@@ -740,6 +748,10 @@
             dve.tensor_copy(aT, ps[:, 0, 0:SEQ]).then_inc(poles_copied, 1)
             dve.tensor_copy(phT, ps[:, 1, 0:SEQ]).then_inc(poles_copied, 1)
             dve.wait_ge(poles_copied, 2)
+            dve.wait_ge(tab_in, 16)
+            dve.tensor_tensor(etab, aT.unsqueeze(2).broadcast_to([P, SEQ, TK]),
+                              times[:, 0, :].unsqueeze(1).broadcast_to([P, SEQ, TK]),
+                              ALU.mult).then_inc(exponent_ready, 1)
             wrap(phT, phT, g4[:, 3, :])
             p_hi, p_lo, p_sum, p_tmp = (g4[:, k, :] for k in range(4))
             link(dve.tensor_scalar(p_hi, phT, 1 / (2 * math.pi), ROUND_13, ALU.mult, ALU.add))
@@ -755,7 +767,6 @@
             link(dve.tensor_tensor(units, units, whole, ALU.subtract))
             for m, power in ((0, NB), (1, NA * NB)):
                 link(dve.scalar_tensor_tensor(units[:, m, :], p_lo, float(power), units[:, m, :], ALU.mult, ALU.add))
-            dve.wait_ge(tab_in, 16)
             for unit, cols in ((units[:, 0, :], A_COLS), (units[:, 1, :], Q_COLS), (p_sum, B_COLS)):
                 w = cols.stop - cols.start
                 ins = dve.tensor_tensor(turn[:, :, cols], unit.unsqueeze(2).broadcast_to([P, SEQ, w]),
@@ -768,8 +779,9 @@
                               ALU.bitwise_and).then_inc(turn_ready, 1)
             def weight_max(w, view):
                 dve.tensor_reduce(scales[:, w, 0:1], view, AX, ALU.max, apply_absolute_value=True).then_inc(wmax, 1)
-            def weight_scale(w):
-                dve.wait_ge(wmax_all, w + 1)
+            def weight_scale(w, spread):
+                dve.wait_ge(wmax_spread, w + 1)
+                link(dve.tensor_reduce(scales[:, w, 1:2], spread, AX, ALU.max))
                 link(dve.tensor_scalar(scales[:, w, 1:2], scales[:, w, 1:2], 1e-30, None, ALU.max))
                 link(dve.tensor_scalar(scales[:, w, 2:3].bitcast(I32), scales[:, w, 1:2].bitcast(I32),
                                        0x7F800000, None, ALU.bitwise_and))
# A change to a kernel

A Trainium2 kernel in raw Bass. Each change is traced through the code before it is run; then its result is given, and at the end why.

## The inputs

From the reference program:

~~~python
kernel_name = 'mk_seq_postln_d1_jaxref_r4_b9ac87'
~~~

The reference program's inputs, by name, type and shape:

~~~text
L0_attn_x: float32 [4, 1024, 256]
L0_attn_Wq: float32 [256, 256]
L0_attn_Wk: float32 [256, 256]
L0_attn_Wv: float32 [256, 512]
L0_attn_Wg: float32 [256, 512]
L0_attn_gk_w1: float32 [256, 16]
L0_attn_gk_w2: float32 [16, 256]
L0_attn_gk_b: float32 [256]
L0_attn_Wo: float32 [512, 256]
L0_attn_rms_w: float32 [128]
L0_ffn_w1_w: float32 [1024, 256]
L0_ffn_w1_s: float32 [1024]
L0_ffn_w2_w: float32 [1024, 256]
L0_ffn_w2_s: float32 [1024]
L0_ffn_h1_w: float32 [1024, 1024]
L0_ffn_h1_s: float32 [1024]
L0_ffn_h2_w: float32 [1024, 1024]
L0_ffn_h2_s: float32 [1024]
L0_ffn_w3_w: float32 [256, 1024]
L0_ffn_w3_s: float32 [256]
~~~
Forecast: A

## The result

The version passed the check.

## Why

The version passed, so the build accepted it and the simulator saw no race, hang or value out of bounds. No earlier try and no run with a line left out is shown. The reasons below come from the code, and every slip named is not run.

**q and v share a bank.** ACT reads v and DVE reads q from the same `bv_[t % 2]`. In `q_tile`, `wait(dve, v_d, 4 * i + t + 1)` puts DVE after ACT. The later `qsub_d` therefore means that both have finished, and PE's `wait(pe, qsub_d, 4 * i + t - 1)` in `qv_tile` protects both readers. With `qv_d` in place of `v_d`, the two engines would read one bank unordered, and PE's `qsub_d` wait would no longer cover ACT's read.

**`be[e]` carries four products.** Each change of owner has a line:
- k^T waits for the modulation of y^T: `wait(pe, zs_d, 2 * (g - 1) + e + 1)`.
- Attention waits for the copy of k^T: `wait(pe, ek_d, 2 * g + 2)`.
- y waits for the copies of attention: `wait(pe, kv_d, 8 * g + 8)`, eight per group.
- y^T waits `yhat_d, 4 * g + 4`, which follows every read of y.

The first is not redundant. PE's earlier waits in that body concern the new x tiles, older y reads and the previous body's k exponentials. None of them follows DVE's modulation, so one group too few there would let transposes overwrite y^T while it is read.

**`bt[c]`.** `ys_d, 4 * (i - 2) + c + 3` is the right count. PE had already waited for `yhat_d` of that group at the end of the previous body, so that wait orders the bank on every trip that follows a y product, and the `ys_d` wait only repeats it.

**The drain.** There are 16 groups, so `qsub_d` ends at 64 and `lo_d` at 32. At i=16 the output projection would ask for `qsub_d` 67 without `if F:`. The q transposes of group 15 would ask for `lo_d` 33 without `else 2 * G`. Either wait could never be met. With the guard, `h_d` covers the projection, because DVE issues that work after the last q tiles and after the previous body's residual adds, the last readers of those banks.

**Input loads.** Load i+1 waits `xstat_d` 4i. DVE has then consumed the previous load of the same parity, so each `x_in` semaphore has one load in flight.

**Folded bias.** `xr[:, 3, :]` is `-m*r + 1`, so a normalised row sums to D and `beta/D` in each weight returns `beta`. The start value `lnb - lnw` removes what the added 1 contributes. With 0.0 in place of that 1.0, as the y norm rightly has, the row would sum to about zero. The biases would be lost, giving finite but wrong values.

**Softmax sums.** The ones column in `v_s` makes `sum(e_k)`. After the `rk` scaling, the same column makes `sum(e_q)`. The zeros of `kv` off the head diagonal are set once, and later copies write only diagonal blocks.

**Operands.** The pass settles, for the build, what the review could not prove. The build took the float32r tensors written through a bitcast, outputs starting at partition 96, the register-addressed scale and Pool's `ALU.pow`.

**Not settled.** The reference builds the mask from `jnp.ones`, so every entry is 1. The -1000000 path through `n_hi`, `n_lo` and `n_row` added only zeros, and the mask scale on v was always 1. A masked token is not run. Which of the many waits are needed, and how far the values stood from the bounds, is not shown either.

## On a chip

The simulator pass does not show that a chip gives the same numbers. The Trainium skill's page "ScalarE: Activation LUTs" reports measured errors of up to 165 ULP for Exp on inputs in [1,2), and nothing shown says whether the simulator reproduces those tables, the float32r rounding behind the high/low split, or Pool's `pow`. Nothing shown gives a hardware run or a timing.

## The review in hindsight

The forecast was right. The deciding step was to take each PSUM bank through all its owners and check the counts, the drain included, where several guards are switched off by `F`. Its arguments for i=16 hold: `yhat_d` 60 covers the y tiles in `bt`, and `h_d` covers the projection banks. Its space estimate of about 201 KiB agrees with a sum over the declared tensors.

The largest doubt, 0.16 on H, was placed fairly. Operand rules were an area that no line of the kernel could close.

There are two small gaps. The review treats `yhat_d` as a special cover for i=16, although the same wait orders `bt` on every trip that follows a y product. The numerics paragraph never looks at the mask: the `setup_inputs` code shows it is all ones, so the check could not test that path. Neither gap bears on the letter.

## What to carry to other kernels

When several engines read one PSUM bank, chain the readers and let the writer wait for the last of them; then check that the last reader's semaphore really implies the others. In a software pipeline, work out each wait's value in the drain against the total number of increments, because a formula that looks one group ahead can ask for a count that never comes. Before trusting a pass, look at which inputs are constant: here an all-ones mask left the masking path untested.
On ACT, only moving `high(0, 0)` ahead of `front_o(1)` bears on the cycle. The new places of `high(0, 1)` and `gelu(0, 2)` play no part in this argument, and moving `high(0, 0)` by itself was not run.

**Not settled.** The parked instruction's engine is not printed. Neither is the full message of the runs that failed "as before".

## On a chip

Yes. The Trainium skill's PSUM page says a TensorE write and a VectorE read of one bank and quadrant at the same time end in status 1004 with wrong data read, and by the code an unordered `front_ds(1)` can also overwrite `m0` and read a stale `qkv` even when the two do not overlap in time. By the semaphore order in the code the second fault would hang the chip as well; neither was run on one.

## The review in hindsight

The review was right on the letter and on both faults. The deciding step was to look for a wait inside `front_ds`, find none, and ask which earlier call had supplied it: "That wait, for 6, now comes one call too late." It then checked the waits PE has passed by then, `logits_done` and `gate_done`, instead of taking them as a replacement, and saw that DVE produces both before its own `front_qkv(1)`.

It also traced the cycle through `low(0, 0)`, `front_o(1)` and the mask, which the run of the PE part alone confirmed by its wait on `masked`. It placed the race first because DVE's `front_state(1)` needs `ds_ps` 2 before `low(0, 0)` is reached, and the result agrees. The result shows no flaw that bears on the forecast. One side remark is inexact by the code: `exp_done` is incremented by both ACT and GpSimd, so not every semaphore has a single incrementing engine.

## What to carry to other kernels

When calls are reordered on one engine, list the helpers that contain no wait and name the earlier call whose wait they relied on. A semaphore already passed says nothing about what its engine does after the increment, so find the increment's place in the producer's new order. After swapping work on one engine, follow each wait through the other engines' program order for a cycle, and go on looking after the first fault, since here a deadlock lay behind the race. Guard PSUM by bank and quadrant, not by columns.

*ASSIGNMENT:* Every line from the line containing "- y waits for" through the line containing "The first is" in the records above must be retyped exactly. Leave out the rest.

*RESULT OF THIS TASK:*
- y waits for the copies of attention: `wait(pe, kv_d, 8 * g + 8)`, eight per group.
- y^T waits `yhat_d, 4 * g + 4`, which follows every read of y.

The first is not redundant. PE's earlier waits in that body concern the new x tiles, older y reads and the previous body's k exponentials. None of them follows DVE's modulation, so one group too few there would let transposes overwrite y^T while it is read.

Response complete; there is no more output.